COLUMBUS — The Ohio State University Wexner Medical Center has launched a new hotline to help connect people who are vaping with diagnostic and treatment options and cessation programs. The Ohio State E-Cigarette/Vaping Associated Lung Injury (EVALI) hotline number is 614-366-VAPE (614-366-8273).
This hotline has been established in response to the national outbreak of EVALI that’s causing respiratory illnesses and sometimes death.
The U.S. Centers for Disease Control (CDC) and the U.S. Food and Drug Administration (FDA) have issued recommendations against using THC-containing e-cigarette, or vaping, products. Vaping illness symptoms may include cough, wheezing, shortness of breath, chest pain, abdominal pain, nausea, vomiting, diarrhea, fever, chills or weight loss.
As of January 14, a total of 2,668 hospitalized EVALI cases, including 60 deaths, have been reported to the CDC from all 50 states, the District of Columbia, and two U.S. territories (Puerto Rico and U.S. Virgin Islands).
“With this new hotline, we’re connecting patients with the help they need to stop vaping,” Dr. Andrew Thomas, chief clinical officer for Ohio State Wexner Medical Center, said. “If you’re vaping and aren’t ready to quit just yet, but want to learn more about the harmful effects of vaping, we can help. If you’re an e-cigarette user who wants to quit, or are worried about your potential lung injury, we can connect you to the right resources to help you.”
Based on the patient’s responses to triage questions asked during scheduling phone call, EVALI screening visits can be scheduled with the patient’s primary care physician or a pulmonologist.
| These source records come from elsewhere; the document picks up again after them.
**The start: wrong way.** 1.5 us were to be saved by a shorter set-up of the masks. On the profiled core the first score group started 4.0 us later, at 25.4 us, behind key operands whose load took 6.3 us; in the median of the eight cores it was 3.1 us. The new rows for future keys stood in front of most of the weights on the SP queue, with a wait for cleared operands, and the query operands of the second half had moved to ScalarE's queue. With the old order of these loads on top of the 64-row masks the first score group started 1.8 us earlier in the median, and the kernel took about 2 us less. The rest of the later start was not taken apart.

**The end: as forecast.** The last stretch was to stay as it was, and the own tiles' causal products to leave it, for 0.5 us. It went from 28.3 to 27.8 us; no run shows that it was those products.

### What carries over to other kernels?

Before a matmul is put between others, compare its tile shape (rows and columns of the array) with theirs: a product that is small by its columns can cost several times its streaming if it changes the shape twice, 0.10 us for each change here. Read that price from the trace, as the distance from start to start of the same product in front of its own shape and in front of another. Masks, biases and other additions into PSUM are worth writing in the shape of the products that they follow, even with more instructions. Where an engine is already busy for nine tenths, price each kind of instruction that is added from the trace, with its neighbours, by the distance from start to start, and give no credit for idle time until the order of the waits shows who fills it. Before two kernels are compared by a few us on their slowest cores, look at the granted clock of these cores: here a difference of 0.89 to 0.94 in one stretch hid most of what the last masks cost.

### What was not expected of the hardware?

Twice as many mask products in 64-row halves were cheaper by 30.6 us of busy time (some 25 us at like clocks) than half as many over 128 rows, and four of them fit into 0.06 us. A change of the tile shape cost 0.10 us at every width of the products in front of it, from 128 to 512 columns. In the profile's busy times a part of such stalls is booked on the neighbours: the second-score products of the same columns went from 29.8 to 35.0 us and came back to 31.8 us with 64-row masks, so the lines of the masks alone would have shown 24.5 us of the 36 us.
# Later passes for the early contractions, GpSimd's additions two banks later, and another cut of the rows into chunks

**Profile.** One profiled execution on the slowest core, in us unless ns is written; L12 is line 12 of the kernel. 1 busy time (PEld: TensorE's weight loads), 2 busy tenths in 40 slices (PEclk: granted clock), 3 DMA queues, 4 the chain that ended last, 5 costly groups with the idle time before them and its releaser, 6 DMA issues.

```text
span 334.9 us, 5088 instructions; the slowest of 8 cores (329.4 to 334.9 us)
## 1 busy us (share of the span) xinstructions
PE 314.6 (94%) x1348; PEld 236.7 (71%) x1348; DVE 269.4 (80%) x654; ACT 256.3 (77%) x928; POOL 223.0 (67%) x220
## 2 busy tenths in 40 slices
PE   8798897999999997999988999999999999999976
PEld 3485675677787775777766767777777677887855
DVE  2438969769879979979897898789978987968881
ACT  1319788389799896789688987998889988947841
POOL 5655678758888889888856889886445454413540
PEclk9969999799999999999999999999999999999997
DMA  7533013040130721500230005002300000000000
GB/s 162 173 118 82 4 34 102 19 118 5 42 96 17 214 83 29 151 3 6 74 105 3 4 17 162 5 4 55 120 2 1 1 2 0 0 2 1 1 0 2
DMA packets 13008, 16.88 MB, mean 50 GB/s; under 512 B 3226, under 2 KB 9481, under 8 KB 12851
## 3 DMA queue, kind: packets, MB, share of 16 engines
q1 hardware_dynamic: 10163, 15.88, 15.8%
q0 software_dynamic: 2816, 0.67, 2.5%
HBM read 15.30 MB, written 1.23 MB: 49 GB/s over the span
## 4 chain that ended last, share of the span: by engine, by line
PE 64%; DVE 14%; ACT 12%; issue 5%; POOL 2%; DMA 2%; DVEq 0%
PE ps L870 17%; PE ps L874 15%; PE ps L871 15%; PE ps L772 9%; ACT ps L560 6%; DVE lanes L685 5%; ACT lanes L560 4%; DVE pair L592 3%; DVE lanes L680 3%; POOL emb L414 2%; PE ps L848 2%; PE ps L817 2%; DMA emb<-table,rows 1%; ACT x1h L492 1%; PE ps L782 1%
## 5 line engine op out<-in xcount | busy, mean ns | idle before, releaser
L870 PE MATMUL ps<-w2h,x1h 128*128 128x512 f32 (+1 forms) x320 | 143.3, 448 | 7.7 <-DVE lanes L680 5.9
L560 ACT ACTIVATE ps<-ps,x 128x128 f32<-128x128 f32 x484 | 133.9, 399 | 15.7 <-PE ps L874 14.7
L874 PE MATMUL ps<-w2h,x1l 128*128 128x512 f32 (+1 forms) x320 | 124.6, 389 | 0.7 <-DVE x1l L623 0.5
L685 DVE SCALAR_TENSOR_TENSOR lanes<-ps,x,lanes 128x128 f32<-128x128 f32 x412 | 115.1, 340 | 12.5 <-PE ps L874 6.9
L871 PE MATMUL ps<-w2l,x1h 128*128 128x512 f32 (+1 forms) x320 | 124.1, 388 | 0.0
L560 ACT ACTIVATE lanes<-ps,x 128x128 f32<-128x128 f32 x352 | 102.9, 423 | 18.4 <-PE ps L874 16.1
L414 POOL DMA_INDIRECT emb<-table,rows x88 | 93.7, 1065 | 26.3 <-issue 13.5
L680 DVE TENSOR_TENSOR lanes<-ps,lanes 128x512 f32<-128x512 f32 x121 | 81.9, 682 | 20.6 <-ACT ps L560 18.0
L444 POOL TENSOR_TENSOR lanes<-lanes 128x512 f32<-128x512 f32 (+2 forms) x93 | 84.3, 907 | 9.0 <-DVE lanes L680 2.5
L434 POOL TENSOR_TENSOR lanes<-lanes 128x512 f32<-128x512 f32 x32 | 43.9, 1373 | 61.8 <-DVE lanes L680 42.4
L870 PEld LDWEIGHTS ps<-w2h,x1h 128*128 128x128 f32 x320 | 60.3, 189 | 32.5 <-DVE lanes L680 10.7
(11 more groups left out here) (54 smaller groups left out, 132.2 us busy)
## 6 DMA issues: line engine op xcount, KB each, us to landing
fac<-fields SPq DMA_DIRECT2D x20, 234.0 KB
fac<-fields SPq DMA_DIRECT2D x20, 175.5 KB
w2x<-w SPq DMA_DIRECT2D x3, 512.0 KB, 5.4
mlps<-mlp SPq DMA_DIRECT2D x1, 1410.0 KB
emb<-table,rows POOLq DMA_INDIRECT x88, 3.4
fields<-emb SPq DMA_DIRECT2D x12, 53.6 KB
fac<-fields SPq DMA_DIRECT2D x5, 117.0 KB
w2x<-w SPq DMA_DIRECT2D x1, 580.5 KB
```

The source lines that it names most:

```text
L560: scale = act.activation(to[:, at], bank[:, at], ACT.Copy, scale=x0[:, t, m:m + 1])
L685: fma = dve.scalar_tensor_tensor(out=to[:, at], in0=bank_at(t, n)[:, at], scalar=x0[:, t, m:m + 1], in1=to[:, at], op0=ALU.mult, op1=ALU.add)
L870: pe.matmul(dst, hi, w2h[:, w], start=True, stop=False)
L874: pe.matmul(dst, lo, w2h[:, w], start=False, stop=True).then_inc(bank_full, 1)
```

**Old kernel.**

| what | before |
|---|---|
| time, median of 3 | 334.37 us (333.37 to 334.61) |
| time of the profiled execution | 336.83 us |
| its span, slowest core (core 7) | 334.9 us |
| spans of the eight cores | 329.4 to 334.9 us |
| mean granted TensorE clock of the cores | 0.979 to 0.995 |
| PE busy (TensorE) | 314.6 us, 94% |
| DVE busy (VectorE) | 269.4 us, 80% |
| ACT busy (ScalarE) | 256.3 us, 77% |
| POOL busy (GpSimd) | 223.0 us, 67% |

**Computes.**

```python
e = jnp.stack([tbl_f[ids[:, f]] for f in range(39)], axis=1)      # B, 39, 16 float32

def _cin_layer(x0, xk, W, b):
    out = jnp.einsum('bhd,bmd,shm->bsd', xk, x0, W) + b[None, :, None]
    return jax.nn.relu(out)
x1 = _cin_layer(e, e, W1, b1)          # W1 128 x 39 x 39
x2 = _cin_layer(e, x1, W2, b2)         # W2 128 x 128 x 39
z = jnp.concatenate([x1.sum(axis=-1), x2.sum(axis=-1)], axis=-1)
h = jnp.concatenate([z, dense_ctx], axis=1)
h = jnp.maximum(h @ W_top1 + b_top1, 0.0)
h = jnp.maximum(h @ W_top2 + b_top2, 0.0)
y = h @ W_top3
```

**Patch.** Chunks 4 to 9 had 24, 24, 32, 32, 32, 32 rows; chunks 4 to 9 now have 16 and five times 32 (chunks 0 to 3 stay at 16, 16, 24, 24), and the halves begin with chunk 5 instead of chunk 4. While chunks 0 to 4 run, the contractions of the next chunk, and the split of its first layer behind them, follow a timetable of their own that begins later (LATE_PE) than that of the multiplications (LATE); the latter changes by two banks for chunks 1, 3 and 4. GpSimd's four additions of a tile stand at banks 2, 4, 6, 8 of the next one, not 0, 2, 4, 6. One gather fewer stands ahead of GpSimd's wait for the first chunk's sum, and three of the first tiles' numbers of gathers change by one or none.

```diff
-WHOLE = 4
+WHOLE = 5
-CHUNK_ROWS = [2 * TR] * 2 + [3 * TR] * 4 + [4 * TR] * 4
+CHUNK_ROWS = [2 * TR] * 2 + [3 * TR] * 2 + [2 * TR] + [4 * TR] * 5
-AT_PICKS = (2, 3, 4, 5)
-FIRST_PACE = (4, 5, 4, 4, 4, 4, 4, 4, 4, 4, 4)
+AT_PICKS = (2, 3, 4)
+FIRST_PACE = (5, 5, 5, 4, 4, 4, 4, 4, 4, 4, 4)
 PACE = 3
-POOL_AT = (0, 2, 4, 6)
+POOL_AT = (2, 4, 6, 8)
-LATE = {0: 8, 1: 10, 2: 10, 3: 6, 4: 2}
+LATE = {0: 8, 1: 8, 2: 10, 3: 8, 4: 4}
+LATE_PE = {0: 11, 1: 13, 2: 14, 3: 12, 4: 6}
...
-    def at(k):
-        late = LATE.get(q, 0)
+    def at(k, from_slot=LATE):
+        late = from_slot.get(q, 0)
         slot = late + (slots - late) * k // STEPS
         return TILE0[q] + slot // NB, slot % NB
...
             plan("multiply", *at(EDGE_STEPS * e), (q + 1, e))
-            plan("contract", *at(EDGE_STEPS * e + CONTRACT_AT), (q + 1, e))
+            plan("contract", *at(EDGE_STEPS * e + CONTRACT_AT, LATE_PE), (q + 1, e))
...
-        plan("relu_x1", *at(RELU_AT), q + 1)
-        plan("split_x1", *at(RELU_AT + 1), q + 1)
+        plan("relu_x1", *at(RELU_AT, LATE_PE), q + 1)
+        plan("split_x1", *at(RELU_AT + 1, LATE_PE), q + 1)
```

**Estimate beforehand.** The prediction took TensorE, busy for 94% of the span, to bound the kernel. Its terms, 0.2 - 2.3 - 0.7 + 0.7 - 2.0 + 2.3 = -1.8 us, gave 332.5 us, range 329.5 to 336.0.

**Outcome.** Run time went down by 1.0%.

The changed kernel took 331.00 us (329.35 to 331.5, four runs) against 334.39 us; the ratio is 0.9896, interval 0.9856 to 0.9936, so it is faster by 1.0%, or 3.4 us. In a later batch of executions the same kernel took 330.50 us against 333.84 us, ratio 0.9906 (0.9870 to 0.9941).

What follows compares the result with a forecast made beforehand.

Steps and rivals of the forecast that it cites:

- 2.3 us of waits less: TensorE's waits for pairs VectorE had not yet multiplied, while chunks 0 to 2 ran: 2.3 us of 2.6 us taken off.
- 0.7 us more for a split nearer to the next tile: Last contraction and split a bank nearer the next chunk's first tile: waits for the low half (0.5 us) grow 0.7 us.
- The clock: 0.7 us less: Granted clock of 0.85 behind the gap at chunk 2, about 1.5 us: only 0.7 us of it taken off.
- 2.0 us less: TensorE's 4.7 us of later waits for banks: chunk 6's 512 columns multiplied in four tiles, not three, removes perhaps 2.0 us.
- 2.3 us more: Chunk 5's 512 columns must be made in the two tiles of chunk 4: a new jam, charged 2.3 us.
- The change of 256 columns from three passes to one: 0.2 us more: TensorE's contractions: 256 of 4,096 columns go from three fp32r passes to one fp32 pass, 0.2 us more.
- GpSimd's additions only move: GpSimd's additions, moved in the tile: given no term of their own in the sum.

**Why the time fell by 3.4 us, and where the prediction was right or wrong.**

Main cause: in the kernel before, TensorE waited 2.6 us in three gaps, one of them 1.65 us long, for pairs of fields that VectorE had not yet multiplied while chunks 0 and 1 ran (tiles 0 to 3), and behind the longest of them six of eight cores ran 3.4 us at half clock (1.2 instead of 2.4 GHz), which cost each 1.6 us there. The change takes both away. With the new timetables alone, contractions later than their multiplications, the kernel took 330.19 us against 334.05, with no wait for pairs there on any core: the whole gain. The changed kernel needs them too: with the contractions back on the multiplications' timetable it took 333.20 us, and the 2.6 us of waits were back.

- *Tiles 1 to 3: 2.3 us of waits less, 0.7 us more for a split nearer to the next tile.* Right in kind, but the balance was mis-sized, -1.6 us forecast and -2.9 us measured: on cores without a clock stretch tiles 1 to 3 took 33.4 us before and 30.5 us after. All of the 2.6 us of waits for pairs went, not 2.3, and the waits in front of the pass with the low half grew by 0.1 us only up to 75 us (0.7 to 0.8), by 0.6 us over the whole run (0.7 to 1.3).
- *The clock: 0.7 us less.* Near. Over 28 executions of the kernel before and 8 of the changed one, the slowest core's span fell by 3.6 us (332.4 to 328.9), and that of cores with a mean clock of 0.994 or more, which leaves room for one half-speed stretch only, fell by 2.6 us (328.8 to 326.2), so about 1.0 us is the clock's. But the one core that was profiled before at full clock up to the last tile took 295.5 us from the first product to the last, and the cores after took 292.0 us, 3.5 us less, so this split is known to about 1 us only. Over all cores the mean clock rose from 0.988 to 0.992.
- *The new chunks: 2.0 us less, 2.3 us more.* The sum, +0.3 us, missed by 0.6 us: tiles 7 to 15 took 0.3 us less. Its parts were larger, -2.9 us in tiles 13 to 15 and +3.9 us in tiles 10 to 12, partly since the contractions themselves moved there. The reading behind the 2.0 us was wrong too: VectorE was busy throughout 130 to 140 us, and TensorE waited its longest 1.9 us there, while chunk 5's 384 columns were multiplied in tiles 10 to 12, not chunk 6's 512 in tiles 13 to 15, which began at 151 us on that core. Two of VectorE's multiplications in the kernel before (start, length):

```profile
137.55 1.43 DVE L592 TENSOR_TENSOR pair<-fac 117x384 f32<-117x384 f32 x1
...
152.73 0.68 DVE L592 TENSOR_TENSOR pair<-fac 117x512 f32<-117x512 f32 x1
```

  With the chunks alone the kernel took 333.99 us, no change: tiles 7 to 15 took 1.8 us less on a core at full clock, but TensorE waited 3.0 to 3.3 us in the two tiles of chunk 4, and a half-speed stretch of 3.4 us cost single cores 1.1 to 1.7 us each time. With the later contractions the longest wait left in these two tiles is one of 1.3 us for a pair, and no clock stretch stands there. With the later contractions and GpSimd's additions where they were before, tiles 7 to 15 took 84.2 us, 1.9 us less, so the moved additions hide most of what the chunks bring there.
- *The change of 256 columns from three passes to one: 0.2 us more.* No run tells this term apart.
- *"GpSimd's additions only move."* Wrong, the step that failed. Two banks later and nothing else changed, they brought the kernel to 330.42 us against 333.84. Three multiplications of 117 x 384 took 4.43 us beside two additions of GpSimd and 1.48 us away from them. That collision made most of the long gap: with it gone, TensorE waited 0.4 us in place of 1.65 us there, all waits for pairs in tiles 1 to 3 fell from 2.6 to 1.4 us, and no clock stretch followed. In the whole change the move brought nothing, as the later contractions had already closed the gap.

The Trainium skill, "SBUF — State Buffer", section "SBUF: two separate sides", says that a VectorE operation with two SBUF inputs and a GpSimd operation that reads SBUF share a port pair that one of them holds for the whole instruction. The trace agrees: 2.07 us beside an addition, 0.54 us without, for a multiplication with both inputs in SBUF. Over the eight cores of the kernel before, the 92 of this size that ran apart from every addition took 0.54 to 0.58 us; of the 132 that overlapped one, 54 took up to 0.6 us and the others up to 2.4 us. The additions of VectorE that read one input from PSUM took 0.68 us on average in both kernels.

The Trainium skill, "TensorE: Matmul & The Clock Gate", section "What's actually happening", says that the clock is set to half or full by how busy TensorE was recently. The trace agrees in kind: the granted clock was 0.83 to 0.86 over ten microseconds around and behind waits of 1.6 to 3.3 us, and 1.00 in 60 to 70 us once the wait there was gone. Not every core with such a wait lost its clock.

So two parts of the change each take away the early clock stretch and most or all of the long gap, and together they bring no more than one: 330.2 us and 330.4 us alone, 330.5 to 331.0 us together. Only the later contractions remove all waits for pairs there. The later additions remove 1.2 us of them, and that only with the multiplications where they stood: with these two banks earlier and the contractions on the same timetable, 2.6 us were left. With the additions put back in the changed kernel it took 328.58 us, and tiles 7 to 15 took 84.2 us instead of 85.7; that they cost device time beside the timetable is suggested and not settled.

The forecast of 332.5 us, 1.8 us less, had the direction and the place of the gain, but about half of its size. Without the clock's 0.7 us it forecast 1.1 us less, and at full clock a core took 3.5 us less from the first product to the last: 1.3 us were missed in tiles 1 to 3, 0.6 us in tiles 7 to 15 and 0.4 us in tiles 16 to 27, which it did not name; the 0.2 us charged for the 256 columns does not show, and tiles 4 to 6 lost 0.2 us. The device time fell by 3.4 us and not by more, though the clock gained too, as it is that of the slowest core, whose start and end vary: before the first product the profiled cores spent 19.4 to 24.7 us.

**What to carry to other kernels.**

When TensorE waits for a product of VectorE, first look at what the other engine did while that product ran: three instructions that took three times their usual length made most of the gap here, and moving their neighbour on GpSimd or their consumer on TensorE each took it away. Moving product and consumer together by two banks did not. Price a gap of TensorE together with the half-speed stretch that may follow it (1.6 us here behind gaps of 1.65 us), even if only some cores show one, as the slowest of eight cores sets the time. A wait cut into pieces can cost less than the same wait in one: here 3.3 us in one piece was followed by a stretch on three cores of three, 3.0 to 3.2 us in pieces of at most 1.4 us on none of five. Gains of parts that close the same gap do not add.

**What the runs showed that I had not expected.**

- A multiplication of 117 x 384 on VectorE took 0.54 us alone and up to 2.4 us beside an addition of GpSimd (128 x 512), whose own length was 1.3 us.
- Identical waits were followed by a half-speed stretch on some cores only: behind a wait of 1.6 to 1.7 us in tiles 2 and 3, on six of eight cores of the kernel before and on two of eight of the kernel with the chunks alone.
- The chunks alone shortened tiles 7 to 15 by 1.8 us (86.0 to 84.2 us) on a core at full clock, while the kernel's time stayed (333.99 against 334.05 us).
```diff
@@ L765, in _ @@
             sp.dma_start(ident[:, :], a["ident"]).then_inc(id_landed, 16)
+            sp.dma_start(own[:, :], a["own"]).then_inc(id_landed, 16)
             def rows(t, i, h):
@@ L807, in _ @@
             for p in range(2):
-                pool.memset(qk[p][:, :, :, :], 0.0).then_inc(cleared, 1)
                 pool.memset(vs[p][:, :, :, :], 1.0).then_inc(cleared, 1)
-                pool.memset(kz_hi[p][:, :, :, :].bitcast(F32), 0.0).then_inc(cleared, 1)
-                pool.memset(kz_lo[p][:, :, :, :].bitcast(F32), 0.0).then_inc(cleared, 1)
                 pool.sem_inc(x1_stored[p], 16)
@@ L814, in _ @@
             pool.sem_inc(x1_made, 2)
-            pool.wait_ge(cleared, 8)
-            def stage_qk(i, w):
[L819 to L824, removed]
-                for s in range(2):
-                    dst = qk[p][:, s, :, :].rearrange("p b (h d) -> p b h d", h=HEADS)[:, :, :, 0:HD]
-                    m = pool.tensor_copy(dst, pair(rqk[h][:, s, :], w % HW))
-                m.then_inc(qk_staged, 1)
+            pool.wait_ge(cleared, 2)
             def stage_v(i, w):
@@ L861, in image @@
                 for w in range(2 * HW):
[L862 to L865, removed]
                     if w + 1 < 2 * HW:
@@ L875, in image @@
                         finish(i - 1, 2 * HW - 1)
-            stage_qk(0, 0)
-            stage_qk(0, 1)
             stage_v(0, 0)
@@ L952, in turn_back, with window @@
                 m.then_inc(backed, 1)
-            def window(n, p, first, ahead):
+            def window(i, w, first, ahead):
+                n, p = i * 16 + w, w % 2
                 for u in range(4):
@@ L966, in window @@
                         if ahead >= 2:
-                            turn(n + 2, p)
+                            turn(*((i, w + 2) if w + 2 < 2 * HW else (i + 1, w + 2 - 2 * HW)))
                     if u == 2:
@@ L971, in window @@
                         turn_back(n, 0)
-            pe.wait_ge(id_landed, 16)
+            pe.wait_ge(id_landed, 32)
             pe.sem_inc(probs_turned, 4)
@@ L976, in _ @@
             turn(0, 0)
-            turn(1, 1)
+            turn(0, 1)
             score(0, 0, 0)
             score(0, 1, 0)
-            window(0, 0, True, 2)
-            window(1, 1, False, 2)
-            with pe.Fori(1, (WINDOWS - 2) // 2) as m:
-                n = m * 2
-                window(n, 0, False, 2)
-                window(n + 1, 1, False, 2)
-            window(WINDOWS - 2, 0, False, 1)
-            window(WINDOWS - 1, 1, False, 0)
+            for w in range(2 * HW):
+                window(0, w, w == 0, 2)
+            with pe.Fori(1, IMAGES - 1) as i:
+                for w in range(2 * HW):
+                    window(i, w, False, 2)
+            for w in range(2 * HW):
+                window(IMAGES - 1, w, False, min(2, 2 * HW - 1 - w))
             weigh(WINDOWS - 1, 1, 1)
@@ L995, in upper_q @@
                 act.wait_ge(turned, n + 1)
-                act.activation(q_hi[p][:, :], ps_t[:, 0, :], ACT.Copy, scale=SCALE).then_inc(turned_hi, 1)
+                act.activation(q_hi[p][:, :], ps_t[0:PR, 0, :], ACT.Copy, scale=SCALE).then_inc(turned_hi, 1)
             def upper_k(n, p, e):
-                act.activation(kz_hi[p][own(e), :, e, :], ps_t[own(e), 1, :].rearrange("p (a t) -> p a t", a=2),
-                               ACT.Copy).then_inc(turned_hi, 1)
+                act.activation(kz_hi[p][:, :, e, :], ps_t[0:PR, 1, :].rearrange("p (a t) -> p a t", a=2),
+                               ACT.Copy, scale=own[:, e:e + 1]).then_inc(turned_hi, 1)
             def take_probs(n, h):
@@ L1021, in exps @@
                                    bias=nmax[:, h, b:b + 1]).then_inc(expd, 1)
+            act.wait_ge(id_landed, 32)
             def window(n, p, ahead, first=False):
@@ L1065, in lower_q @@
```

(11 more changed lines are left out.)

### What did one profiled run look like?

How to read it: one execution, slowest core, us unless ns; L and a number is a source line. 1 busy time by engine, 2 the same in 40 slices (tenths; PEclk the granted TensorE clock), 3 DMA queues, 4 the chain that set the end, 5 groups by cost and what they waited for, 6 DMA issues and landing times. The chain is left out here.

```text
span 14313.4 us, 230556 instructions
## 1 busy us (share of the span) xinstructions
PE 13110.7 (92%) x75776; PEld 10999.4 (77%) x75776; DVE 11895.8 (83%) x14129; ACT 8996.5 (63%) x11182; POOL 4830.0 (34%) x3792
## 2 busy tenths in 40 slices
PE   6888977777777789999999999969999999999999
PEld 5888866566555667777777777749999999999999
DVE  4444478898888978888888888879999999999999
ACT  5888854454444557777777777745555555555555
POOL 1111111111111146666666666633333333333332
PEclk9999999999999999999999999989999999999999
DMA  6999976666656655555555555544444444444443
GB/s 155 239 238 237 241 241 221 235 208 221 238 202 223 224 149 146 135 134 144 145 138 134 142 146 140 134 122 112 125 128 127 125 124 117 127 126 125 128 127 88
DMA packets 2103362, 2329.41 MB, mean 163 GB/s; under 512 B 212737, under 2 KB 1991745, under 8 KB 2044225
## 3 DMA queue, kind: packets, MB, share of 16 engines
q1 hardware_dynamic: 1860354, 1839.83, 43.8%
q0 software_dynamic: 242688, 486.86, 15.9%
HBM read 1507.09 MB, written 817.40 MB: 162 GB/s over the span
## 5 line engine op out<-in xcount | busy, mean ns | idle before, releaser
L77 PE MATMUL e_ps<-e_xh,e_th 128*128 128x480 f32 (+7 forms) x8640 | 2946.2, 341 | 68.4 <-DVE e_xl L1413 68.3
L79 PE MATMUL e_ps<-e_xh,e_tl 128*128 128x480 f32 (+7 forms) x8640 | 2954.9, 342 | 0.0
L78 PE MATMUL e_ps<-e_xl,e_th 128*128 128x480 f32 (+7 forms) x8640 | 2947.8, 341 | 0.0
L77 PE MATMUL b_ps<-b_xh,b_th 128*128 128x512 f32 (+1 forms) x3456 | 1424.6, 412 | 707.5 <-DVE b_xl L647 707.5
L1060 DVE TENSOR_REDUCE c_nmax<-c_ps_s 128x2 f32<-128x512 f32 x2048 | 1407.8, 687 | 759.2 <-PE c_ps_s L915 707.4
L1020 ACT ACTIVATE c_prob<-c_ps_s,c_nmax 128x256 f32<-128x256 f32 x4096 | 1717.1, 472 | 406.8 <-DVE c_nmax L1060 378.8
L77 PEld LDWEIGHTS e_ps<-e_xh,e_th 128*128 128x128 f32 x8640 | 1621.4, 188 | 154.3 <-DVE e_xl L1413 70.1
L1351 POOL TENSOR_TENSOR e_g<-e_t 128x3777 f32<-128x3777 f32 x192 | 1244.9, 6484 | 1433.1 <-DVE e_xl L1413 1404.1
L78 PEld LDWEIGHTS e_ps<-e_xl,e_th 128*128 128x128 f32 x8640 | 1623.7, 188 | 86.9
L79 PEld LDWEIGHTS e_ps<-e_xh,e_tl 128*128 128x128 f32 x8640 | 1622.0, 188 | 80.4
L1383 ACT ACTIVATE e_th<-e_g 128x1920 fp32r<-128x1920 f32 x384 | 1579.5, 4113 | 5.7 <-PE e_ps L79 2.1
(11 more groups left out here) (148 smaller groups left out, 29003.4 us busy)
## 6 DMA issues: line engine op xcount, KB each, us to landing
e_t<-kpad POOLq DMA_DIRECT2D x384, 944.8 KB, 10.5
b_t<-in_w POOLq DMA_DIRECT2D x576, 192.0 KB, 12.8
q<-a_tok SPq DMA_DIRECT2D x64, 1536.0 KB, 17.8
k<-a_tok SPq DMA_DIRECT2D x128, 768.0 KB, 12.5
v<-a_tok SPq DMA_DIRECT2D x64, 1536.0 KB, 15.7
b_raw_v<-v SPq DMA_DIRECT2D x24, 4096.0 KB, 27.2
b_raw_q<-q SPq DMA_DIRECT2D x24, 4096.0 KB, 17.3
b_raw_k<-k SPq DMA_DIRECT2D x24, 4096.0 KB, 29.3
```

Patients with no symptoms who want to stop vaping will be referred to a tobacco cessation program.
The EVALI screening visit will include establishing the patient’s vaping history and overall health history, along with a physical exam, chest X-ray and initiating e-cigarette/vaping cessation counseling.
In addition to these clinical services, scientists at Ohio State Wexner Medical Center, along with those at the, College of Medicine, The Ohio State University Comprehensive Cancer Center – James Cancer Hospital and Solove Research Institute, College of Public Health, College of Dentistry and College of Nursing are conducting vaping or tobacco-related research programs and clinical trials.
For example, three different Ohio State’s vaping research projects include studying how e-cigarettes affects the gums; how it affects the cranial growth and development of fetuses and how the lungs of e-cigarette users are affected with inflammation compared to traditional smokers, THC vapers and nonsmokers. Another study is examining e-cigarette device design and its associated health impacts.